Rights body says 77 people missing in Banjarmasin

BANJARMASIN, South Kalimantan (JP): Seventy-seven people are
still missing after the May 23 riot in the South Kalimantan
capital of Banjarmasin, the National Commission on Human Rights
announced yesterday.

When announcing the preliminary findings of its investigation
into the riot, commission secretary-general Baharuddin Lopa
confirmed the authorities' report that 123 people had died in the
riot.

Only three of the victims have been identified by relatives.
The burnt remains of the other 120 were buried Saturday near
Banjarmasin.

When asked what had happened to the 77 missing people, Lopa
said: "Security personnel are searching for them."

Tanjungpura military commander Maj. Gen. Namuri Anoem S. and
investigation team members Asmara Nababan, Sjamsudin, Soetandyo
and M. Salim also attended the press conference.

The riot began when supporters of the Moslem-based United
Development Party (PPP) fought supporters of Golkar, which was
holding its last round of campaigning in the city on May 23.

The PPP supporters were reportedly angry because Golkar had
started campaigning before Moslems had finished their Friday
prayers.

Hundreds of houses, several shops, supermarkets, cinemas,
churches, hotels were vandalized or burned by rioters in what
residents called "eight hours of anarchy".

Security personnel, greatly outnumbered by the estimated
50,000 rioters, could do little to stop the riot until
reinforcements arrived from outside the province at about
midnight.

In the cleanup after the riot, Police discovered 123 charred
bodies, including 121 bodies on the second story of the town's
largest shopping center, Mitra Plaza.

Police said the 121 were looters who had been trapped by the
fire. The supermarket was reportedly closed soon after the riot
erupted at about 2 p.m. Rioters forced their way into the
building in the evening when the fire started

Lopa said the commission could not accept that all the victims
were looters, saying they might include people who had had no
intention of stealing from the shopping center.

"They might have been curious to know what was happening on
the second story but unfortunately could not escape," said Lopa.

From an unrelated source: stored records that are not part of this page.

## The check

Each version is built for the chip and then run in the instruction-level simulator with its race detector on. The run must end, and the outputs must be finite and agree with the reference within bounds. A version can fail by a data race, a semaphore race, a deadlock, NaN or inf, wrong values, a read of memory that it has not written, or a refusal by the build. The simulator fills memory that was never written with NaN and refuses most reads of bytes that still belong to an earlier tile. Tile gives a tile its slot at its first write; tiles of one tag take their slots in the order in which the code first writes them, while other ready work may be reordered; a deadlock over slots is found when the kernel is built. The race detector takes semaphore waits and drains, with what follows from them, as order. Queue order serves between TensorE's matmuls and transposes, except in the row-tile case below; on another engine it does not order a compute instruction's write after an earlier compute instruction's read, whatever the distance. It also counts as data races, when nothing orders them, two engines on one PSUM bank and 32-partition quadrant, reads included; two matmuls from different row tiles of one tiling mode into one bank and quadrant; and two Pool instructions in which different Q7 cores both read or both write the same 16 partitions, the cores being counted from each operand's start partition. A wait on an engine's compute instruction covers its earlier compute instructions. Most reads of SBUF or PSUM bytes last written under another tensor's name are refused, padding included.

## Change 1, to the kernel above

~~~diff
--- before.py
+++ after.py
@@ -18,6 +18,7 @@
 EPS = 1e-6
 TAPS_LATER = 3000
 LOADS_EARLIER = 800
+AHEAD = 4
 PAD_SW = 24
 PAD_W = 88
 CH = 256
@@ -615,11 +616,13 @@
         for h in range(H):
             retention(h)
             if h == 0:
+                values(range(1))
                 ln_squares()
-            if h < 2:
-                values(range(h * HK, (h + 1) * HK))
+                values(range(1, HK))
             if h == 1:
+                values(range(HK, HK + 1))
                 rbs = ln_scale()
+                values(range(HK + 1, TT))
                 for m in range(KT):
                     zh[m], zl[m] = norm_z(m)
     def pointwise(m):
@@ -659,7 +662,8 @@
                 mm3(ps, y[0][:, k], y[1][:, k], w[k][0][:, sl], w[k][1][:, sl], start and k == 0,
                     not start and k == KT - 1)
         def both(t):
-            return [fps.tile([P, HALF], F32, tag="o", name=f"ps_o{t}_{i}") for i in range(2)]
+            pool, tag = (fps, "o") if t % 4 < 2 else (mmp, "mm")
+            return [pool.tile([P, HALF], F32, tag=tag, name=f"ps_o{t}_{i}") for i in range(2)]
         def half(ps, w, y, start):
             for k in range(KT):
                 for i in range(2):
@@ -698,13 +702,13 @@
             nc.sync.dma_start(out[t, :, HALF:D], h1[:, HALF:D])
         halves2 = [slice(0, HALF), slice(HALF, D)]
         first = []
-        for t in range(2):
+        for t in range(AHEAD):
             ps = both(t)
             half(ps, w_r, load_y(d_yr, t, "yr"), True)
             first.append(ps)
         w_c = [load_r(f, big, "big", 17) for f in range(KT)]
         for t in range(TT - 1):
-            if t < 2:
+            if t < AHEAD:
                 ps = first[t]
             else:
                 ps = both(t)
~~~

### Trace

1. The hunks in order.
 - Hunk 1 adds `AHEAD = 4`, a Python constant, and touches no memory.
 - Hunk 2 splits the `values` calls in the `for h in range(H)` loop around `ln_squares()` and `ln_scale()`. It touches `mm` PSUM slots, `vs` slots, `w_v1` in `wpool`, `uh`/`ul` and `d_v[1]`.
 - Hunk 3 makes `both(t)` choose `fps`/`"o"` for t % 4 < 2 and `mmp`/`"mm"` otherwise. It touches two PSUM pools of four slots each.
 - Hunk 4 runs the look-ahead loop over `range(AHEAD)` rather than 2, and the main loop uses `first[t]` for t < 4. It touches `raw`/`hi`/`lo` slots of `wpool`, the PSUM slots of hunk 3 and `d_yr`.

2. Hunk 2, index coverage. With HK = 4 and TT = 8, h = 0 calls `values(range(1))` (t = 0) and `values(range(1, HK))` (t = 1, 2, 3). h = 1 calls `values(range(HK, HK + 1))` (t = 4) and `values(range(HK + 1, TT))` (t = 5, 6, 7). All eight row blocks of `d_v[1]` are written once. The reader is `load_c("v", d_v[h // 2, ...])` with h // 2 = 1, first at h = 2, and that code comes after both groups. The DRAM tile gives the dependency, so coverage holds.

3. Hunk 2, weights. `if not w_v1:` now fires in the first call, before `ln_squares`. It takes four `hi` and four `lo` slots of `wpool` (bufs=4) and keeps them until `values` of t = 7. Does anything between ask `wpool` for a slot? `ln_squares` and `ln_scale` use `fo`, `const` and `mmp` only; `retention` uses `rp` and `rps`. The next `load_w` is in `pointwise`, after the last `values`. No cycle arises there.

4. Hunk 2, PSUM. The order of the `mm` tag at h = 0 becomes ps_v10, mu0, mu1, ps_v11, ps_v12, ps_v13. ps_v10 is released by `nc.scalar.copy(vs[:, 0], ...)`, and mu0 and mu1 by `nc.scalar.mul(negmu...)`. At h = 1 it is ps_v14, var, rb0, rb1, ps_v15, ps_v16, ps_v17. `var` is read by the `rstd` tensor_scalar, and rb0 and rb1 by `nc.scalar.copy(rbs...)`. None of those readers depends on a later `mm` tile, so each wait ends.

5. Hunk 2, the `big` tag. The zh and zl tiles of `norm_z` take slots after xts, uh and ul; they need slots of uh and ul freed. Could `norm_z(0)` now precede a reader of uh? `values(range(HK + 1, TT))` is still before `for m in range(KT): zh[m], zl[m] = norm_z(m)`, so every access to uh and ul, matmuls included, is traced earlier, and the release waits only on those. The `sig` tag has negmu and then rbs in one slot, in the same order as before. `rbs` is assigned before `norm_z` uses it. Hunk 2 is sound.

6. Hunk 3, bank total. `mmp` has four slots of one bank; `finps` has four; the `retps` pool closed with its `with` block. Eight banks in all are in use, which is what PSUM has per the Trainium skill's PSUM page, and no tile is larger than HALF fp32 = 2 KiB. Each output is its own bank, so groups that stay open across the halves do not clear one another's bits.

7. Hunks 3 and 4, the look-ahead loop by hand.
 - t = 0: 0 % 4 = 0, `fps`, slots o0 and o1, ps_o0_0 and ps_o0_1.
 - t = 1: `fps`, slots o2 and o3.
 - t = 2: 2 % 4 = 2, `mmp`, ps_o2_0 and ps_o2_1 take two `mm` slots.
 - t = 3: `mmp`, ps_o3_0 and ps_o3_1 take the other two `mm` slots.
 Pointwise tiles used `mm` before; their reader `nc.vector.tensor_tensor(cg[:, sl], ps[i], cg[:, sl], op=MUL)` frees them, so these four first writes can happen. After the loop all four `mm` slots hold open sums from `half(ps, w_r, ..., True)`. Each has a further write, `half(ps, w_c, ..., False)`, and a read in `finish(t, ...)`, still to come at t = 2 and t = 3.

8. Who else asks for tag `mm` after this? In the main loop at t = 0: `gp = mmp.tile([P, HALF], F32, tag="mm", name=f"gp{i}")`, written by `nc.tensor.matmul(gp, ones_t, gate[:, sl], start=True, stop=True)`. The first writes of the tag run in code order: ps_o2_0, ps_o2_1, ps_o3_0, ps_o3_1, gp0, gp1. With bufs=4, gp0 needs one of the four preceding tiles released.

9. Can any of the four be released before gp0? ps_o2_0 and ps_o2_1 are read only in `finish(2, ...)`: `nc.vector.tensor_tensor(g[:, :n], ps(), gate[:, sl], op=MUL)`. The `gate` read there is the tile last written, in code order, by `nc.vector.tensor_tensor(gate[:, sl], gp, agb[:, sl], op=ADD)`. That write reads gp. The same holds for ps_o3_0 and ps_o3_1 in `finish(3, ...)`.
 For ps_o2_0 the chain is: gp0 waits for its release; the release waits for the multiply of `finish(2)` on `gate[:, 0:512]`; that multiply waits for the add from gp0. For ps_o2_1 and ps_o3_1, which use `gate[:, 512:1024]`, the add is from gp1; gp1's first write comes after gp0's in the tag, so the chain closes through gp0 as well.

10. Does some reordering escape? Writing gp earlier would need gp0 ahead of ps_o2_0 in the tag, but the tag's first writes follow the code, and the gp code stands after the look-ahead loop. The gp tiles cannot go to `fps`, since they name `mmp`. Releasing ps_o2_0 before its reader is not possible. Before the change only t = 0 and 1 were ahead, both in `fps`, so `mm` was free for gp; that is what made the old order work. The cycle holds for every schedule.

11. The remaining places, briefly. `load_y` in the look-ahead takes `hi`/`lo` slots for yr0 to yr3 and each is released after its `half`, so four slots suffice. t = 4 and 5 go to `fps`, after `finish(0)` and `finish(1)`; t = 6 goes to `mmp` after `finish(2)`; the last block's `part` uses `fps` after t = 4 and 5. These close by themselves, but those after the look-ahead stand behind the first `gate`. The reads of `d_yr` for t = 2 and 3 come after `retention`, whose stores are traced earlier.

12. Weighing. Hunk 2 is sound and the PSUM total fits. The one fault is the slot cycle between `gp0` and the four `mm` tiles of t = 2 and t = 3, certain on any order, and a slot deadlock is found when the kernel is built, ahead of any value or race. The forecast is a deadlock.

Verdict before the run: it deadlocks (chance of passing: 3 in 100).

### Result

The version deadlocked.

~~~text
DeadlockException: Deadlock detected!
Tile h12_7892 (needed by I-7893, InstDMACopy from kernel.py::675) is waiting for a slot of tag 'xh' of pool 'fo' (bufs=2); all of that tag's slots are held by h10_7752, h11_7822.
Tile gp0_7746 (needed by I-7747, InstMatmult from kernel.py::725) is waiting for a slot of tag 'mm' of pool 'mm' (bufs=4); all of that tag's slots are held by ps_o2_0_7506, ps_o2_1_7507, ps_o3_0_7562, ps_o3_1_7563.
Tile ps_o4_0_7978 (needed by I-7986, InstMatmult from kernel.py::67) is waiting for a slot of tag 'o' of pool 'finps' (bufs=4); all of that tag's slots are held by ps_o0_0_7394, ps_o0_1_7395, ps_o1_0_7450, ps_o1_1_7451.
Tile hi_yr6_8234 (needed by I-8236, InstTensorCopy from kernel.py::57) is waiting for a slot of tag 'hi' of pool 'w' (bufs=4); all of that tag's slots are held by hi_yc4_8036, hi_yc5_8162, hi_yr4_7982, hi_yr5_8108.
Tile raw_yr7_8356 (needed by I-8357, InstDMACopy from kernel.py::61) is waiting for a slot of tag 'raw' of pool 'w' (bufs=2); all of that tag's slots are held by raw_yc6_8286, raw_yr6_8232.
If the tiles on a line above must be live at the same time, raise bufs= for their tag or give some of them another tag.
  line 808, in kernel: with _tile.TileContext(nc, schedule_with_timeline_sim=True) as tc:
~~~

Dismissing a rumor that security personnel had fired on the
crowd and then threw their bodies into the blaze, Lopa said the
team believed the crowd could not escape from Mitra Plaza's
second story because of a lack of oxygen and the difficulty of
finding an exit.

Lopa said there were human rights violations in the riot,
including violations of property rights and human dignity. But
the team could not yet say who was responsible for the
violations. He refused to say if the team could ever make such a
conclusion.

Lopa said the team had not found evidence that the riot was
racially or religiously motivated.

Of the 181 people arrested during and after the riot, only 83
suspects remained in custody, Lopa said.

The team urged police to be more careful about detaining
suspects since some of them might not have committed crimes in
the riot.

During its stay in Banjarmasin from Friday to Sunday, the team
met suspects, police, military, leaders of political
organizations, religious leaders, students of Lambung Mangkurat
University and reporters for the Banjarmasin Post local daily.